Не эту ли девчонку он когда-то подтолкнул к краю? Мялась, жалась, озиралась, смотрела затравленно…
Ага, вот она, ну что, любезная, как твои дела? Ничего, смотри, куда-то едет…
Девчонка (ей лет восемь, не больше) обернулась на родителей.
— Не волнуйся, милая, — сказала ей мама. — И пиши нам. Как доехала, чем кормят…
Девочка втянула голову в плечи.
— А там будут кормить?
— Ну, конечно, будут кормить…
— Будут кормить… — как будто успокаиваясь, сказала девочка.
— А ты думала: нас везут на убой, что ли? — засмеялся какой-то мальчишка постарше, стоявший рядом. — Это ж летний лагерь, а не этот… конт… контрационный! Конечно, будут кормить! Но не факт, что тебе понравится! — И он засмеялся.

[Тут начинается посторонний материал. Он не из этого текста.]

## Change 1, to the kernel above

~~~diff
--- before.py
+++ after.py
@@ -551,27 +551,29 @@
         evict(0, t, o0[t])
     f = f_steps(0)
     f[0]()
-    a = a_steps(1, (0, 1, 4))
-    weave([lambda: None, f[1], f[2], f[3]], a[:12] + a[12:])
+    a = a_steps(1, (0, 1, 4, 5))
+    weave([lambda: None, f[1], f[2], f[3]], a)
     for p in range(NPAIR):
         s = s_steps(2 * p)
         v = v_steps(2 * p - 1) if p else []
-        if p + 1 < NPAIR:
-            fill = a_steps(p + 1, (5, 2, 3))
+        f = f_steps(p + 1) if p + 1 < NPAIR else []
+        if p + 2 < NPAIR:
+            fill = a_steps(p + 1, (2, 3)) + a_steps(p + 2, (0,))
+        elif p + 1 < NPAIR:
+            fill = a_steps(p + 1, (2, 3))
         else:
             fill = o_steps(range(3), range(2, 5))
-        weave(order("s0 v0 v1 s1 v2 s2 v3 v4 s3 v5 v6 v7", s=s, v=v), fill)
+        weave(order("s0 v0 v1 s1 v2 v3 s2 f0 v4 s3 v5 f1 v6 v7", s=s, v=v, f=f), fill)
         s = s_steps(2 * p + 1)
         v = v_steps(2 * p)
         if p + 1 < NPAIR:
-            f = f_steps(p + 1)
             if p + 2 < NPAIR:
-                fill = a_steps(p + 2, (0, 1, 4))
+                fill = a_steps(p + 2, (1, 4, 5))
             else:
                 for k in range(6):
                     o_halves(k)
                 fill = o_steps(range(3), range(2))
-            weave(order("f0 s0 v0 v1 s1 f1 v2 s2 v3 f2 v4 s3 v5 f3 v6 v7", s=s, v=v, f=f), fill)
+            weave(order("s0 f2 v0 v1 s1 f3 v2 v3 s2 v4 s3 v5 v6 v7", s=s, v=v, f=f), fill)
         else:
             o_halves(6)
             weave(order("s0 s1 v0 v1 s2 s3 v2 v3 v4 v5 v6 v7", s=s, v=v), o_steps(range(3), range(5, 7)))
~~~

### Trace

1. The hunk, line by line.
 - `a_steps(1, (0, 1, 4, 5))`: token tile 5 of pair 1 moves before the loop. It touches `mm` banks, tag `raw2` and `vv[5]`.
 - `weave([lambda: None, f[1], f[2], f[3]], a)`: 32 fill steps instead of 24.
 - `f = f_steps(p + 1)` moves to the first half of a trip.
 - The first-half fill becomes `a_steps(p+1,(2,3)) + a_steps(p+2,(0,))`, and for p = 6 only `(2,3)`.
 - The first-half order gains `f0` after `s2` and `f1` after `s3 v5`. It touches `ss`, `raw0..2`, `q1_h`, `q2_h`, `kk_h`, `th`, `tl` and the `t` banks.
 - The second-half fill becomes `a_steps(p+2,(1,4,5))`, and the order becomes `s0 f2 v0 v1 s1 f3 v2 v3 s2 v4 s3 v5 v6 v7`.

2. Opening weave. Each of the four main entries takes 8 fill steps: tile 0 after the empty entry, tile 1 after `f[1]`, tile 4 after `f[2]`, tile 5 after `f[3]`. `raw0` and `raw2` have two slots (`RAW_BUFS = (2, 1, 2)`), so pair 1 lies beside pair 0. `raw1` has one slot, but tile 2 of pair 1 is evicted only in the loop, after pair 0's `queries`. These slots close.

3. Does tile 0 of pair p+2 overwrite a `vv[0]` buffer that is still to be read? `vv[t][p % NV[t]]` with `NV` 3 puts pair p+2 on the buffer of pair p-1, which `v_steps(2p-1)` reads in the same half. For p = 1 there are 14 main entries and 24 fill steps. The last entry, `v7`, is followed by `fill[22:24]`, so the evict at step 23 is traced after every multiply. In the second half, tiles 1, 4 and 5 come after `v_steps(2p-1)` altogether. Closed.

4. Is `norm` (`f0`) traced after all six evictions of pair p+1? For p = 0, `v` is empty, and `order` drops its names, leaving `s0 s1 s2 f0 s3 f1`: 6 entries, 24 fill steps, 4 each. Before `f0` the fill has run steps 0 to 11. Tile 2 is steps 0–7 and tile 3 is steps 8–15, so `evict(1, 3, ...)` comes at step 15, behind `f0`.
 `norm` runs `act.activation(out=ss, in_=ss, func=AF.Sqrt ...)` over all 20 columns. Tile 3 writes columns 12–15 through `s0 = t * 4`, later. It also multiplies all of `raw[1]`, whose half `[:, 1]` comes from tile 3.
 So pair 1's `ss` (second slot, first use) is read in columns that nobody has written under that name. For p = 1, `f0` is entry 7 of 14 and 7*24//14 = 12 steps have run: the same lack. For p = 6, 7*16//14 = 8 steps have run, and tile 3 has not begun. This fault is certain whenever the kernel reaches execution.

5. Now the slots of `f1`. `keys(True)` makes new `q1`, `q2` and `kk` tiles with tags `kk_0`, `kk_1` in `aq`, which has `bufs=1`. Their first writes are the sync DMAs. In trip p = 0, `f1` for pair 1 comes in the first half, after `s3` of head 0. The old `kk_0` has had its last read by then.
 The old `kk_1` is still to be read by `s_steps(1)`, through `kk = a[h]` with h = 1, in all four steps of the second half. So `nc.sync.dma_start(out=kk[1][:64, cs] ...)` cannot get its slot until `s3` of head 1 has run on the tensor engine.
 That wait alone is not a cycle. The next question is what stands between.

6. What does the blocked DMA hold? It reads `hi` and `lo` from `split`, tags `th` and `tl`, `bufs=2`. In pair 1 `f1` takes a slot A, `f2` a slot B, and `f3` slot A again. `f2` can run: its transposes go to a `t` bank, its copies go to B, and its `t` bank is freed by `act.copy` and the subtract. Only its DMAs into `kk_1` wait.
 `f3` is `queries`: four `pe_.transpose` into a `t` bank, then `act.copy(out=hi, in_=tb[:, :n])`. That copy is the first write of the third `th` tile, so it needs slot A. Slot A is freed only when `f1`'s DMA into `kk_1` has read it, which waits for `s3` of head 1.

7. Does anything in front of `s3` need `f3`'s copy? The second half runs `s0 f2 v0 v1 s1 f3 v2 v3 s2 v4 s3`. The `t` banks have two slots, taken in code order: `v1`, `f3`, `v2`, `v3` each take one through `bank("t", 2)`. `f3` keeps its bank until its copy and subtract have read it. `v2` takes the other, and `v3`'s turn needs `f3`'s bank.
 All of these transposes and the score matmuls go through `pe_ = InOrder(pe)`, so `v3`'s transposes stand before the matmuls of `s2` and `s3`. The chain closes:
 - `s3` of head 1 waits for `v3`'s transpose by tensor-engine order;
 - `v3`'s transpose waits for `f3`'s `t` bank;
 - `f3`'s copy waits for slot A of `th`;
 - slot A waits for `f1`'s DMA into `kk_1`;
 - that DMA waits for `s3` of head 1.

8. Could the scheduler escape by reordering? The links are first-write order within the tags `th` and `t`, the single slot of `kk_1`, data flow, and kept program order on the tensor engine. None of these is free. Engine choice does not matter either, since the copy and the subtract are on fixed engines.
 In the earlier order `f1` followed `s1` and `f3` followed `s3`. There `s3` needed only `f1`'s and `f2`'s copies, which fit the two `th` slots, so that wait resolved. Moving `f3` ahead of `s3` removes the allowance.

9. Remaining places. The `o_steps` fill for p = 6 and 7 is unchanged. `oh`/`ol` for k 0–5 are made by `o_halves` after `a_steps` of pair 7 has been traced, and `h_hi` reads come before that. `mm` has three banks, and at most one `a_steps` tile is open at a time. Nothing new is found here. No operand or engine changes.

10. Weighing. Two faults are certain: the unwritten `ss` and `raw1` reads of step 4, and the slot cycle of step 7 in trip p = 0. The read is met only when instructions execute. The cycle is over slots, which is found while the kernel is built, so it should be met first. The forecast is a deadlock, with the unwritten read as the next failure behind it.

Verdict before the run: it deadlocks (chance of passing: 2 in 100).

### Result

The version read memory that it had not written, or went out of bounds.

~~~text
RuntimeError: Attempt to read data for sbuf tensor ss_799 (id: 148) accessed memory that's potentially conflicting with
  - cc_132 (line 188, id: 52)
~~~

Ангел-вышибала тоже расхохотался и бросил вниз окурок.
Гениально! В следующий раз, когда кто-то из приставучих начнет донимать вопросами: «А там можно жить, там точно можно жить?»
Он скажет:
— Конечно, можно. Но не факт, что тебе понравится.
И засмеется.
А девочка тем временем сидела в автобусе, прижавшись носиком к холодному стеклу.
Ее ждало суматошное лето в лагере, страшилки у костра, печеная картошка, втихаря обрываемые с деревьев зеленые яблоки (кислющие, но вкуснота!) и обязательный кефир на полдник.
Она раньше терпеть не могла кефир, но с тех пор полюбит.
Ведро еды
Бабушка рассказывала, что, когда она была маленькой, на нее иногда нападало привередство и она отказывалась есть что дают. Мой прадед был печником — уважаемая профессия! — а прабабушка хорошо вела хозяйство, поэтому жила семья — по тем временам — в достатке.
Жили они в деревне, в Черниговской области.
И вот как-то моя бабушка (тогда — крепенькая смурная девочка, которая теперь смотрит на меня с их единственного семейного фото) отказалась есть свой обед. Так и представляю, как она недовольно посмотрела в тарелку и буркнула: не буду!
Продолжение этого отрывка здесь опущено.